Milan Kundera è uno scrittore ormai in età avanzata quando viene pubblicato nel 1997 uno dei suoi ultimi libri dal titolo L’identità, in Italia edito da Adelphi. È già noto per aver pubblicato altri romanzi, come L’insostenibile leggerezza dell’essere, che ha avuto un enorme successo. La vita di Kundera presenta un passato fortemente influenzato dalla politica: inizialmente, nel 1948 si iscrive al partito comunista. In quegli anni scrive alcune raccolte di racconti e con una in particolare, Amori ridicoli (1963), ottiene maggior successo. Negli anni Sessanta debutta come drammaturgo e nel 1967 pubblica il suo primo romanzo Lo scherzo. Successivamente, poiché era a favore della concessione ai cittadini cecoslovacchi di maggiori diritti e libertà, decide di schierarsi in favore della Primavera di Praga nel 1968, e dunque contro il partito comunista. Per questo, viene costretto a lasciare il suo posto da docente e si trasferisce in Francia, dove continua a insegnare lettere e viene insignito della cittadinanza francese. Le sue opere sono state vietate in Cecoslovacchia fino alla caduta del regime filo-sovietico, infatti tutti i suoi recenti romanzi, compreso L’identità, sono stati pubblicati in francese. Tutt’ora vive e lavora in Francia.

Milan Kundera.

Kundera contro il regime totalitario

I suoi romanzi rispecchiano il passato politico di Kundera e anche ne L’identità si può notare lo sguardo critico dell’autore nei confronti della dittatura. In questo caso, essa è analizzata per quanto riguarda le ripercussioni sulla sfera individuale e soggettiva: la protagonista, Chantal, capisce che nella società odierna non si può avere intimità dopo che il suo datore di lavoro le ha detto che è stata filmata interamente la vita di un feto dentro l’utero.

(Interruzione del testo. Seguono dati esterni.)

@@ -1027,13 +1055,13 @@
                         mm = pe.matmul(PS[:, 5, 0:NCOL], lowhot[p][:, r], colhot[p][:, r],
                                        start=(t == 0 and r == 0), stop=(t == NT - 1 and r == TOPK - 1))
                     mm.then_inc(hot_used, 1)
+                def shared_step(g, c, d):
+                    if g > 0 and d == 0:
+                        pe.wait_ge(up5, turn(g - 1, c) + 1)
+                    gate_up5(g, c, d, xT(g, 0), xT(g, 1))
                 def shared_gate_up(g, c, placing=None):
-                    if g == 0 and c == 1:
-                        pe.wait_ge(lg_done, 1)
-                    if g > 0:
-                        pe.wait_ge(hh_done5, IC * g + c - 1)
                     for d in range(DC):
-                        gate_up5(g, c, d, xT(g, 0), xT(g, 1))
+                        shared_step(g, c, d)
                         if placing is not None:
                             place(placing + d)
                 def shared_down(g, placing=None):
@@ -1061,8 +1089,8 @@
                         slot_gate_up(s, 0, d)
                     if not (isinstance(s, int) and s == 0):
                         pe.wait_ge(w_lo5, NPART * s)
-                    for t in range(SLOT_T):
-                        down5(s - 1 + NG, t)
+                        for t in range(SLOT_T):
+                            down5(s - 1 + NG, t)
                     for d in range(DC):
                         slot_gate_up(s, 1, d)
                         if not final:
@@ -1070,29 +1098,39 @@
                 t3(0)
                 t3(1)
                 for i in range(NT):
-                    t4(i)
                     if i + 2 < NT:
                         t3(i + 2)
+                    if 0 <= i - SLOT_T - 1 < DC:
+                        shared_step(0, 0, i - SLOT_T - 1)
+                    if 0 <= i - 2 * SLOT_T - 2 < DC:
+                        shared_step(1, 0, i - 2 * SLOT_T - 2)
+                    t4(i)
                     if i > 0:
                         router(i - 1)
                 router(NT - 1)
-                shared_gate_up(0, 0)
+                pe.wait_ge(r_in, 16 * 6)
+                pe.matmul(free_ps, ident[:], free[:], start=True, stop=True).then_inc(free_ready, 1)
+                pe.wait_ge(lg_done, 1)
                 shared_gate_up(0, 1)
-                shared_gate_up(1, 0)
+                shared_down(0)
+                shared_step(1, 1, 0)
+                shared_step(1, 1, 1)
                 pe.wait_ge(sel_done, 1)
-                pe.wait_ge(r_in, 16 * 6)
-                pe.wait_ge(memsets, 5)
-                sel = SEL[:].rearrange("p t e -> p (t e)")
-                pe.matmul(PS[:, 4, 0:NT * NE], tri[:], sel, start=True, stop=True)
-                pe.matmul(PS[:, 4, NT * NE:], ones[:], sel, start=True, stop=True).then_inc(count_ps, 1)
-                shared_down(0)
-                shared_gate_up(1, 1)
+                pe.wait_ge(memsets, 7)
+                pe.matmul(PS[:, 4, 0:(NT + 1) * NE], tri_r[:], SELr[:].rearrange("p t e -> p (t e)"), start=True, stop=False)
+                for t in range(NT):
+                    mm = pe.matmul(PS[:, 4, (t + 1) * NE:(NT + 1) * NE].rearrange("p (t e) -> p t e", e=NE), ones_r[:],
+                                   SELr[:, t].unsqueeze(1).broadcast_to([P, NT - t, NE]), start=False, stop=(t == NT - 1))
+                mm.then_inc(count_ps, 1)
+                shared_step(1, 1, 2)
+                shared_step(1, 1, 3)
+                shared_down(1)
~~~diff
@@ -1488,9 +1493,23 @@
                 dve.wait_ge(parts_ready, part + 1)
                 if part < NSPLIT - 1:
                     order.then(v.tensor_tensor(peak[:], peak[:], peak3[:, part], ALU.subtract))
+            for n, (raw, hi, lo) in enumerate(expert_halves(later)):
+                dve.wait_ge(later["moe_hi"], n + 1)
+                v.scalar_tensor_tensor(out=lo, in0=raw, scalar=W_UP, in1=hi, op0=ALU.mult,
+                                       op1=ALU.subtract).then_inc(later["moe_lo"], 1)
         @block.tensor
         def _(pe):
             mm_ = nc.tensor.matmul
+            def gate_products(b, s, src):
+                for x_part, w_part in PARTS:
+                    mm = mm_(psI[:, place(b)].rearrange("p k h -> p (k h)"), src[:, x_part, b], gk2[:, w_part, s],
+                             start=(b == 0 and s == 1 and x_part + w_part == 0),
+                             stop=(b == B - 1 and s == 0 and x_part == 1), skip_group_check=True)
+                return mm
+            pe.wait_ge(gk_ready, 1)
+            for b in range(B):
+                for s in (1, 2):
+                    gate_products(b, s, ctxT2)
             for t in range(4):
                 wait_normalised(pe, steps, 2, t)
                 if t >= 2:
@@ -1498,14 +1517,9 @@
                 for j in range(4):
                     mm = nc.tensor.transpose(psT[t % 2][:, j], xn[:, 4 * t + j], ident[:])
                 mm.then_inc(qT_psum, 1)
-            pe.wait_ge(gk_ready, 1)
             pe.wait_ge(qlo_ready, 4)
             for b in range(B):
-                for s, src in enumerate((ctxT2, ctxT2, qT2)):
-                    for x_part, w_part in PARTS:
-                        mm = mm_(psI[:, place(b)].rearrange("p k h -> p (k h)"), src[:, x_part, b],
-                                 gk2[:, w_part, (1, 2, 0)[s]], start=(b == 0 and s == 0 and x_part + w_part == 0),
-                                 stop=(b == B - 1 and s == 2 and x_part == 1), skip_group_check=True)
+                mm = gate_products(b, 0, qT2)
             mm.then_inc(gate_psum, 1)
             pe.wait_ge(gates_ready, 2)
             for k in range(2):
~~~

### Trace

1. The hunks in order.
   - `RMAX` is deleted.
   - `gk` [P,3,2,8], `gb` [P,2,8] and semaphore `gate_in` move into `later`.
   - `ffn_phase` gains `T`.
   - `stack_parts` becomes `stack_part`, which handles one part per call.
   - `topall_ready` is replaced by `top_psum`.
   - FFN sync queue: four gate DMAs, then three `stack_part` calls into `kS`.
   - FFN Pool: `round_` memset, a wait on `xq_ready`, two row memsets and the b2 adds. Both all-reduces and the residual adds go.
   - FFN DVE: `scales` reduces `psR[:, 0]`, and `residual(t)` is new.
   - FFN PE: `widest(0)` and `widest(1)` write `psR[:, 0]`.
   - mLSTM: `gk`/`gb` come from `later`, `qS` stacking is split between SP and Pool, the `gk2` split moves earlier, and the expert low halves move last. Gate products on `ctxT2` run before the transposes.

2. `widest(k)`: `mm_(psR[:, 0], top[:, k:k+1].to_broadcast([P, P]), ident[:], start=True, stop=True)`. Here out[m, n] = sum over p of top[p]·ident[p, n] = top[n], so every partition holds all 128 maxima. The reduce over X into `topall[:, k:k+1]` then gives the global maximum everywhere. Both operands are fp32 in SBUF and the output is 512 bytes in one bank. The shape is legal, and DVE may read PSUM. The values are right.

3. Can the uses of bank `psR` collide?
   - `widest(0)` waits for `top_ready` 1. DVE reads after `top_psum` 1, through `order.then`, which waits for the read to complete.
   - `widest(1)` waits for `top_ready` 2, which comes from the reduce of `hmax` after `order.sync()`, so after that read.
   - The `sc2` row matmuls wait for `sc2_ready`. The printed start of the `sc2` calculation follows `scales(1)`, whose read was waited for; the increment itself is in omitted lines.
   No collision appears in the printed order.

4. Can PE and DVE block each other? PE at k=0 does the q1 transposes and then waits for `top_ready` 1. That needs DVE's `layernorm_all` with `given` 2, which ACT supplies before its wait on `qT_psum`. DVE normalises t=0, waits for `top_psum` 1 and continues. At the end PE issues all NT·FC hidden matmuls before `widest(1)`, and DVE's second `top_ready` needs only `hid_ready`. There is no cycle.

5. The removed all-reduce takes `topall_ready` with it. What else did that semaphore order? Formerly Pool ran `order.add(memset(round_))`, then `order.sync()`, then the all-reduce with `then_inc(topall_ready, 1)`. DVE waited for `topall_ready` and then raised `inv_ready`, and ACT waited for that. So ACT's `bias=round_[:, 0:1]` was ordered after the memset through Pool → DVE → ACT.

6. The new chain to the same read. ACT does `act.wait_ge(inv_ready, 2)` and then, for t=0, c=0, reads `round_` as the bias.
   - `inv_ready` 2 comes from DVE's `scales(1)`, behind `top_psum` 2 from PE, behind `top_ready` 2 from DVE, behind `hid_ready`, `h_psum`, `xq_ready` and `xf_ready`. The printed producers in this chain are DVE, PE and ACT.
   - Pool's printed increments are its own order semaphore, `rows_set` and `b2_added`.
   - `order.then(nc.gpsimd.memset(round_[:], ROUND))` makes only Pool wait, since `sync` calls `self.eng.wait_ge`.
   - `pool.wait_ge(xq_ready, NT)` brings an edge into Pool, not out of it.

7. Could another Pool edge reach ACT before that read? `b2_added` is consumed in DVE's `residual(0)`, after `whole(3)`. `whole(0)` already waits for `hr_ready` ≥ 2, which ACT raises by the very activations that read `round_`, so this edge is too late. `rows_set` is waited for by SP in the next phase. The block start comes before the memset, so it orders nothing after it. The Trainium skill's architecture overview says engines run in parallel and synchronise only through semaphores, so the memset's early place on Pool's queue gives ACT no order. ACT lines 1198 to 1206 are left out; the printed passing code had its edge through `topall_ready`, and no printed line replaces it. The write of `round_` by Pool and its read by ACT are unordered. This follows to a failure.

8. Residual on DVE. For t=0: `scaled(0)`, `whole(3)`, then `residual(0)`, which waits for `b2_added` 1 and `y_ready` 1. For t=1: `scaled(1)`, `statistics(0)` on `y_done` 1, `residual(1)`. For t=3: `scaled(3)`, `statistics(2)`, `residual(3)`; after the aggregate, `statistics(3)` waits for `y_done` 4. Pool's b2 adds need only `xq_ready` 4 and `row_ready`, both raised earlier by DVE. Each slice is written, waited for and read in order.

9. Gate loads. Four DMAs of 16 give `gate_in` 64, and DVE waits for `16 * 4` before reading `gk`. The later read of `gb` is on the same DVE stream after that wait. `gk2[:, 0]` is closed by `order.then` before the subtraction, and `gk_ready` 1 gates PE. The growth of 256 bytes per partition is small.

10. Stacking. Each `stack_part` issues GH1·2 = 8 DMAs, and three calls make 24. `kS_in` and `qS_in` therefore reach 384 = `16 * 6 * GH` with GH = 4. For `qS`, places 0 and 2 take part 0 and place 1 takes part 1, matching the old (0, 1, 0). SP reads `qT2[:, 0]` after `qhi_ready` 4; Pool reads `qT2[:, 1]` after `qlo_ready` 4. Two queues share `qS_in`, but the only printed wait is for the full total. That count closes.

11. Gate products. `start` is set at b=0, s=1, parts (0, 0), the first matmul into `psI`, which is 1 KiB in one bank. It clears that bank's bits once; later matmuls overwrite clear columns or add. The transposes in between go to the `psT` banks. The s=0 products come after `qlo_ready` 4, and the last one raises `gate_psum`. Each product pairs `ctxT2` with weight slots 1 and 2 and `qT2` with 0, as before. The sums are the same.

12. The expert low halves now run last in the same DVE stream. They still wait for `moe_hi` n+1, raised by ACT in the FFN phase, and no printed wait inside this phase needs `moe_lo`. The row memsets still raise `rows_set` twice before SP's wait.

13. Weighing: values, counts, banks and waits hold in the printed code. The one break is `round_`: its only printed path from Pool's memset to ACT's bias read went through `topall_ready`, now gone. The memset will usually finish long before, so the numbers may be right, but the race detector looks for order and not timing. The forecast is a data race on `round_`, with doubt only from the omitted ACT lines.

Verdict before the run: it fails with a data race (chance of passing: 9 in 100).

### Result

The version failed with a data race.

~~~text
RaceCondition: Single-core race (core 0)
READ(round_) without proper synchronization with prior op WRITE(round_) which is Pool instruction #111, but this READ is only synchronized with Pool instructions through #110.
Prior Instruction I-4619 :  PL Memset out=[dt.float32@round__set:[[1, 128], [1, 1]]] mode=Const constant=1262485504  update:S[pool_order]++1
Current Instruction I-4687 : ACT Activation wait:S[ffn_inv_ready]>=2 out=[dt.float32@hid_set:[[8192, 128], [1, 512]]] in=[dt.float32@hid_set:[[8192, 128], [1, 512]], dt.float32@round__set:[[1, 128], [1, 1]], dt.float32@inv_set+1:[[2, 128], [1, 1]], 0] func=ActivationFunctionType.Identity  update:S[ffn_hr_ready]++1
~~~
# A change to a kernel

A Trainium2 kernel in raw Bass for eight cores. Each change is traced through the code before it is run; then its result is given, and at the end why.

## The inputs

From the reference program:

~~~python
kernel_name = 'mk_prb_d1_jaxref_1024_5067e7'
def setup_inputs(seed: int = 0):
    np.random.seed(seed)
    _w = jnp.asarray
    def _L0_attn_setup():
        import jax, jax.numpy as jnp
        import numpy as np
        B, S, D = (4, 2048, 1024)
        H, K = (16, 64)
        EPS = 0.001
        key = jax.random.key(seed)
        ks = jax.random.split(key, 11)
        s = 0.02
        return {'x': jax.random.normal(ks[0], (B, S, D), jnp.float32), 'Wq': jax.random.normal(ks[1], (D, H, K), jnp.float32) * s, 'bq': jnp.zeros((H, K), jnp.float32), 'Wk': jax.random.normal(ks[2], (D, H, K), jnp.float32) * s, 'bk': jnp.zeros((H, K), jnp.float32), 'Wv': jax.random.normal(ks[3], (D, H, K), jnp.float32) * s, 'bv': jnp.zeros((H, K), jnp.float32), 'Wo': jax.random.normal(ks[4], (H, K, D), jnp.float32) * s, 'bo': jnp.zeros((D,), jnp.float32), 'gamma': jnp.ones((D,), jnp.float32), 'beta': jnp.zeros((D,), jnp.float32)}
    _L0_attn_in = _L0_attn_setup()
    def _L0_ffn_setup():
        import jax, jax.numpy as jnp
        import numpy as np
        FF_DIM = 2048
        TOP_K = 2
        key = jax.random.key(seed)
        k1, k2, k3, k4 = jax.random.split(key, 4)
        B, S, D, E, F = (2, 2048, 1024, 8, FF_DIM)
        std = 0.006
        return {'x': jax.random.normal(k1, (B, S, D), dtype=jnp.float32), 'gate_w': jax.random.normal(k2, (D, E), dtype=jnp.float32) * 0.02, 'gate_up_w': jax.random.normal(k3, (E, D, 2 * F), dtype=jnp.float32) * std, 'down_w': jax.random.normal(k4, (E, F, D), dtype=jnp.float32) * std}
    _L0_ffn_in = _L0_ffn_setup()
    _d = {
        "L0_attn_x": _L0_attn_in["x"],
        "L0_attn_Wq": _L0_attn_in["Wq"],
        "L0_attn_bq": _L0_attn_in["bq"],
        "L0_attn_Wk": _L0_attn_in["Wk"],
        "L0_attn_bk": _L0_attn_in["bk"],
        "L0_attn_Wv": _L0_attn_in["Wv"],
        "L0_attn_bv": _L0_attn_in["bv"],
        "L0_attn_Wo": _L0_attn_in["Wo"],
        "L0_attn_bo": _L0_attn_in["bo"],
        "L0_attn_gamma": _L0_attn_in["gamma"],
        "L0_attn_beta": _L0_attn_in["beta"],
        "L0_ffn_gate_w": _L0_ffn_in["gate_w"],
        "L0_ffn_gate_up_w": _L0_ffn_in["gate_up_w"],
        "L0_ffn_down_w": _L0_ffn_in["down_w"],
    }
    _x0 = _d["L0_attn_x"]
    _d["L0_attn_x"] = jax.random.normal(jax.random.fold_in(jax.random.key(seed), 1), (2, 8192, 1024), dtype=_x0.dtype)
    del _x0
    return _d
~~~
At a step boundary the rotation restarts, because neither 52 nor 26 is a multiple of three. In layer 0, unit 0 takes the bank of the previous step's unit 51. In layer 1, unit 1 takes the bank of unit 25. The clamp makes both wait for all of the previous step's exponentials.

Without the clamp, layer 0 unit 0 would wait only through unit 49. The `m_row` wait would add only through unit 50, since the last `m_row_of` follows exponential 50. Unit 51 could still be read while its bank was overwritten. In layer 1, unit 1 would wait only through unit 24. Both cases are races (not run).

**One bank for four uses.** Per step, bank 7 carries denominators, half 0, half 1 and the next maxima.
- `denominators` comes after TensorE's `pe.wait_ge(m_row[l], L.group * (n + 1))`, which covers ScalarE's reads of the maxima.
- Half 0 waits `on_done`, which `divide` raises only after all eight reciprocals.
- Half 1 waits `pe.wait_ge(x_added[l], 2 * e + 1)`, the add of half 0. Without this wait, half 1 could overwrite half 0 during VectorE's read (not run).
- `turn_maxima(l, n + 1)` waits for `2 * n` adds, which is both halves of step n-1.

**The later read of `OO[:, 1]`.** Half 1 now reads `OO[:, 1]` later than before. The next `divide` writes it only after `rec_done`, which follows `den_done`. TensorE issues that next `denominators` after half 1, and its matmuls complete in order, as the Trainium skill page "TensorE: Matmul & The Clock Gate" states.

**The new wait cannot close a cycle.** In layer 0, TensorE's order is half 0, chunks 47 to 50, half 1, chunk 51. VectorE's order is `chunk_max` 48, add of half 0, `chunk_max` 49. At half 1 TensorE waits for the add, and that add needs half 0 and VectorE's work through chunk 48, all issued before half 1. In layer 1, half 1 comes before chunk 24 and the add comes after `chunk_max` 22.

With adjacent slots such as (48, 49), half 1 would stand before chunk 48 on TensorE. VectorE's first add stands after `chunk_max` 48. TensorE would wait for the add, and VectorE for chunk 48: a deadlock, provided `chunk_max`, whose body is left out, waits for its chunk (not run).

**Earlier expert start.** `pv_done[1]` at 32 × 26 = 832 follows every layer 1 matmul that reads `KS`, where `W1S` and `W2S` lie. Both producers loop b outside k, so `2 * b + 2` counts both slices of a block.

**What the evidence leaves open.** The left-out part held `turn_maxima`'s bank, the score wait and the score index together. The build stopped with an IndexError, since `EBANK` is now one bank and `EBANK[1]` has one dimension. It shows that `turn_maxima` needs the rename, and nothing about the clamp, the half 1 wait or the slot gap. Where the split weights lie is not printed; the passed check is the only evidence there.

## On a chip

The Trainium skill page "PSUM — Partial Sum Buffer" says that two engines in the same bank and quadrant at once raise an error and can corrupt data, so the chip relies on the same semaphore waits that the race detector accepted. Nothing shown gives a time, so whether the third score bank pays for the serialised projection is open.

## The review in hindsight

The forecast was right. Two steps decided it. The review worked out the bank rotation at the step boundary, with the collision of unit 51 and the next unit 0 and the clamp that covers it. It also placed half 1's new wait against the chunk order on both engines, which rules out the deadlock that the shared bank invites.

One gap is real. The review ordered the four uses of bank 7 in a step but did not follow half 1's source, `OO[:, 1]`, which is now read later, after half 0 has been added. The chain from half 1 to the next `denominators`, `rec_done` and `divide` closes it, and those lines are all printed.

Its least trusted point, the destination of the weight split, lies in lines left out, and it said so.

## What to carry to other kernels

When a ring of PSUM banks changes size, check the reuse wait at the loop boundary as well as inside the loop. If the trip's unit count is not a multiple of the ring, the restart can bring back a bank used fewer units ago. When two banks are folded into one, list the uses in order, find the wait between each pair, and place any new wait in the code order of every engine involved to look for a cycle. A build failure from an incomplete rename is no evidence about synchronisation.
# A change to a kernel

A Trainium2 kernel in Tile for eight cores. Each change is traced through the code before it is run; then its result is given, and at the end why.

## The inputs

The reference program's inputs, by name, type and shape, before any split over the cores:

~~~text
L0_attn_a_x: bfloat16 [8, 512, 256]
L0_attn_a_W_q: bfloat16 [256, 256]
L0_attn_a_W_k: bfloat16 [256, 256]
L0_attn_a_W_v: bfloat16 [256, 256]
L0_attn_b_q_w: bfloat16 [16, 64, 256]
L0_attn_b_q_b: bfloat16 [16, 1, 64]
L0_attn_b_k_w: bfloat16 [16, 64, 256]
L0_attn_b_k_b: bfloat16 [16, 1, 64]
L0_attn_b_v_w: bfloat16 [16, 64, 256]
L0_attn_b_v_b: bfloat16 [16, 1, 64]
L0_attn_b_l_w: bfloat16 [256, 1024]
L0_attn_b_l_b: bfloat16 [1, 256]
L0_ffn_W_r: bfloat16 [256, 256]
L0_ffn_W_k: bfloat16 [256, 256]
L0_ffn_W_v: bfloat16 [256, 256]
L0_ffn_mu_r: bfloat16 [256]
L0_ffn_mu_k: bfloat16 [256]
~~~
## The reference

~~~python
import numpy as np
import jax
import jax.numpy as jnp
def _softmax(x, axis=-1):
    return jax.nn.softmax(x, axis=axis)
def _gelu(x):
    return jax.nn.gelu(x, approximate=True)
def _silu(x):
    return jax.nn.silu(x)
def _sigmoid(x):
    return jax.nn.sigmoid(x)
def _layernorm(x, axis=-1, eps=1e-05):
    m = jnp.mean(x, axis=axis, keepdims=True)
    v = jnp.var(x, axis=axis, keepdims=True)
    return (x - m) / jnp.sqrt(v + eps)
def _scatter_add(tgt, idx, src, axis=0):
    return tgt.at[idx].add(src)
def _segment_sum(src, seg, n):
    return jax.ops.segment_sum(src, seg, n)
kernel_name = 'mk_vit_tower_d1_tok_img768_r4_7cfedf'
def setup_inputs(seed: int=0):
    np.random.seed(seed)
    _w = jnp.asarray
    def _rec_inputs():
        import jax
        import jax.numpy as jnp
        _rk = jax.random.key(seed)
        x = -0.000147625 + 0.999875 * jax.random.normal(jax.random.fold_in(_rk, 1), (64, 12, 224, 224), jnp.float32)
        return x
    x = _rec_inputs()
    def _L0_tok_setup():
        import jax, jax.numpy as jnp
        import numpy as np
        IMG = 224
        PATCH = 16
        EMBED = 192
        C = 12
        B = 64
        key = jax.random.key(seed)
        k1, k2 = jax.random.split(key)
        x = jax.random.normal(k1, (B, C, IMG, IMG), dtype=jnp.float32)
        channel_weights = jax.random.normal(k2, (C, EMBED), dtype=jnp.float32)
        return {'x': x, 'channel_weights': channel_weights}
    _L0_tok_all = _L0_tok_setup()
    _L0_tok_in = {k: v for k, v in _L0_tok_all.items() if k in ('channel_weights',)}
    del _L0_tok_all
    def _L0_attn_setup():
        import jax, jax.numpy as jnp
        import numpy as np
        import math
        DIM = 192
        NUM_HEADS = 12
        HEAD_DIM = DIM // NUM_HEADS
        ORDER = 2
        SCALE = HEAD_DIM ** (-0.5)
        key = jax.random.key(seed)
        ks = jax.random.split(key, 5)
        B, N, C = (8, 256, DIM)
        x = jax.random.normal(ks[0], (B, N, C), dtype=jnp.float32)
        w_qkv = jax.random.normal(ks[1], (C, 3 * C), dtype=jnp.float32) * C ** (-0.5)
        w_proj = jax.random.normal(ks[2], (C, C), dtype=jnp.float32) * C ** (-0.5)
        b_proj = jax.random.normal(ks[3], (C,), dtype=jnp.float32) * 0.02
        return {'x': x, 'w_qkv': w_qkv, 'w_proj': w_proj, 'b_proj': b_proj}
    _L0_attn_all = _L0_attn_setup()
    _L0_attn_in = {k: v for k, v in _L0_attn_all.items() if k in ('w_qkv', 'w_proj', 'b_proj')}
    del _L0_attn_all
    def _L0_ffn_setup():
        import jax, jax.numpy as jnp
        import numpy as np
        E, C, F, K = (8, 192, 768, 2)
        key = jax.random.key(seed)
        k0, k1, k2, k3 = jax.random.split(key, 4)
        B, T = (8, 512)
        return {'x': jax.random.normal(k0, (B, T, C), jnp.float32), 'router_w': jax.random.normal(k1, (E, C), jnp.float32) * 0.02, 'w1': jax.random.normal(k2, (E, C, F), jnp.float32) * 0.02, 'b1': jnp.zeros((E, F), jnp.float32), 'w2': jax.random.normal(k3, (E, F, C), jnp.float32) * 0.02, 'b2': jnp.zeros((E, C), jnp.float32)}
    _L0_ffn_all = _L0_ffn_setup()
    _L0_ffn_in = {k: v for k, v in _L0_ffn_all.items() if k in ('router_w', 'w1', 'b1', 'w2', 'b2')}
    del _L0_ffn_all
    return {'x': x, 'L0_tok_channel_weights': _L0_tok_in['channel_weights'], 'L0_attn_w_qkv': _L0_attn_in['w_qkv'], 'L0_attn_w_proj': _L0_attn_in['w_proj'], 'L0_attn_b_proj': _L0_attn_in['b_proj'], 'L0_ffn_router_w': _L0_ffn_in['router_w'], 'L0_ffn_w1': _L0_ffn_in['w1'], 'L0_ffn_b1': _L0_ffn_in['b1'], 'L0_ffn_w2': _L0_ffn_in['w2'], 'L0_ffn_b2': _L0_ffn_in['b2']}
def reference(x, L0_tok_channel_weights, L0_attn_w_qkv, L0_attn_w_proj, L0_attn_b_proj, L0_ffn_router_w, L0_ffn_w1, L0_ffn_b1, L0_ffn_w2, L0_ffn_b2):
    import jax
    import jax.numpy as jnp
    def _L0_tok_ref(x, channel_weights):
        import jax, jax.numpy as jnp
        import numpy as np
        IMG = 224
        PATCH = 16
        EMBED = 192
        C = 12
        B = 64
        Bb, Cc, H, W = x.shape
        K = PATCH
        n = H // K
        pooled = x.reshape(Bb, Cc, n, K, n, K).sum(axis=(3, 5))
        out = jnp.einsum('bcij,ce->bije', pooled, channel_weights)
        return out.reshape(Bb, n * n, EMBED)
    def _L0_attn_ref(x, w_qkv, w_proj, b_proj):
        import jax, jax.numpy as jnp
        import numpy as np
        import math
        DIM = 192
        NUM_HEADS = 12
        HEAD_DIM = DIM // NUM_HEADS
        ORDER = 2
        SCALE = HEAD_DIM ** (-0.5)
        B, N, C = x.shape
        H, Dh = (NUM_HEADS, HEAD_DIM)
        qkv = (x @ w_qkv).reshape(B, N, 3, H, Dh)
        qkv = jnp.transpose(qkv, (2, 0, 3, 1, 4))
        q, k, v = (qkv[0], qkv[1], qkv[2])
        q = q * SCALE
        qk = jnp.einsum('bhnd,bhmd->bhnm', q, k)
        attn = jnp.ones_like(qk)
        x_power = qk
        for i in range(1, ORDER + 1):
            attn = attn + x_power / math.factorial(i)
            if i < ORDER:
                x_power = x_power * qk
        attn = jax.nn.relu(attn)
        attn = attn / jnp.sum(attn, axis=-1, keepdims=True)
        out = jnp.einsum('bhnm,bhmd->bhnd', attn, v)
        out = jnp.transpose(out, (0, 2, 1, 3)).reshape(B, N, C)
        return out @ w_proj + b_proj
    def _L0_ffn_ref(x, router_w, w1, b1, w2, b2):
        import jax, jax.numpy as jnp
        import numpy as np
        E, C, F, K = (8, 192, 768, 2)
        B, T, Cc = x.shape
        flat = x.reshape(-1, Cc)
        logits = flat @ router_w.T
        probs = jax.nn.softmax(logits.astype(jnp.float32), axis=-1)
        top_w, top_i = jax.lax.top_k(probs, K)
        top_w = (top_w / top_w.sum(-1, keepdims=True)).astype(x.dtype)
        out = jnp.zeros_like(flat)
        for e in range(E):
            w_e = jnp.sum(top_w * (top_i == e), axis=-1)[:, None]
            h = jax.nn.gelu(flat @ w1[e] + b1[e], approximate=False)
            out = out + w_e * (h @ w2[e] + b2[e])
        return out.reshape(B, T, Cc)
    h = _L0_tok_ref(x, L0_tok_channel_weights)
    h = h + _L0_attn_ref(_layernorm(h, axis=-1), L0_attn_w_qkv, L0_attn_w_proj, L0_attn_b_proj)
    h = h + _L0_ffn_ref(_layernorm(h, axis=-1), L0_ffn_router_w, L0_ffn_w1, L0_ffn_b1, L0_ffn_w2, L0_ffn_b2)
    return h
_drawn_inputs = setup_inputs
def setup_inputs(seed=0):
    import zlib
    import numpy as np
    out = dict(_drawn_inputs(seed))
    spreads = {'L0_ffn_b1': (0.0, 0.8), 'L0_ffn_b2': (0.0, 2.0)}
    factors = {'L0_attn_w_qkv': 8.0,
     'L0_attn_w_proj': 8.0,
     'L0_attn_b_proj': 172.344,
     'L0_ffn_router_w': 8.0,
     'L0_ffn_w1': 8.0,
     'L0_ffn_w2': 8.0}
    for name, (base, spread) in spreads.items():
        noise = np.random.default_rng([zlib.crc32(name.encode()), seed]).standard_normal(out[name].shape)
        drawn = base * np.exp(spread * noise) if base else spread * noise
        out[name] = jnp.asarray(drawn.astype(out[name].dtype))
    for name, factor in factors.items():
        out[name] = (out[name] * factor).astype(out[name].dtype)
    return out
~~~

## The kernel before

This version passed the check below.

«Uno non è al sicuro nemmeno nel ventre, cosiddetto sacro, della propria madre. Ti filmano, ti spiano, ti osservano […]. Da vivo non sfuggirai di sicuro alle loro grinfie, questo lo sappiamo tutti. Ma neanche prima della tua nascita ci riuscirai, e neanche quando sarai morto. […] E la storia di Einstein, che aveva lasciato precise disposizioni testamentarie per essere cremato? Gli hanno obbedito, ma prima della cremazione un suo fedele devoto e discepolo, incapace di vivere senza lo sguardo del maestro, ha prelevato gli occhi dal cadavere e li ha messi in una bottiglia piena di alcol perché potessero fissarlo fino al giorno in cui anche lui fosse morto».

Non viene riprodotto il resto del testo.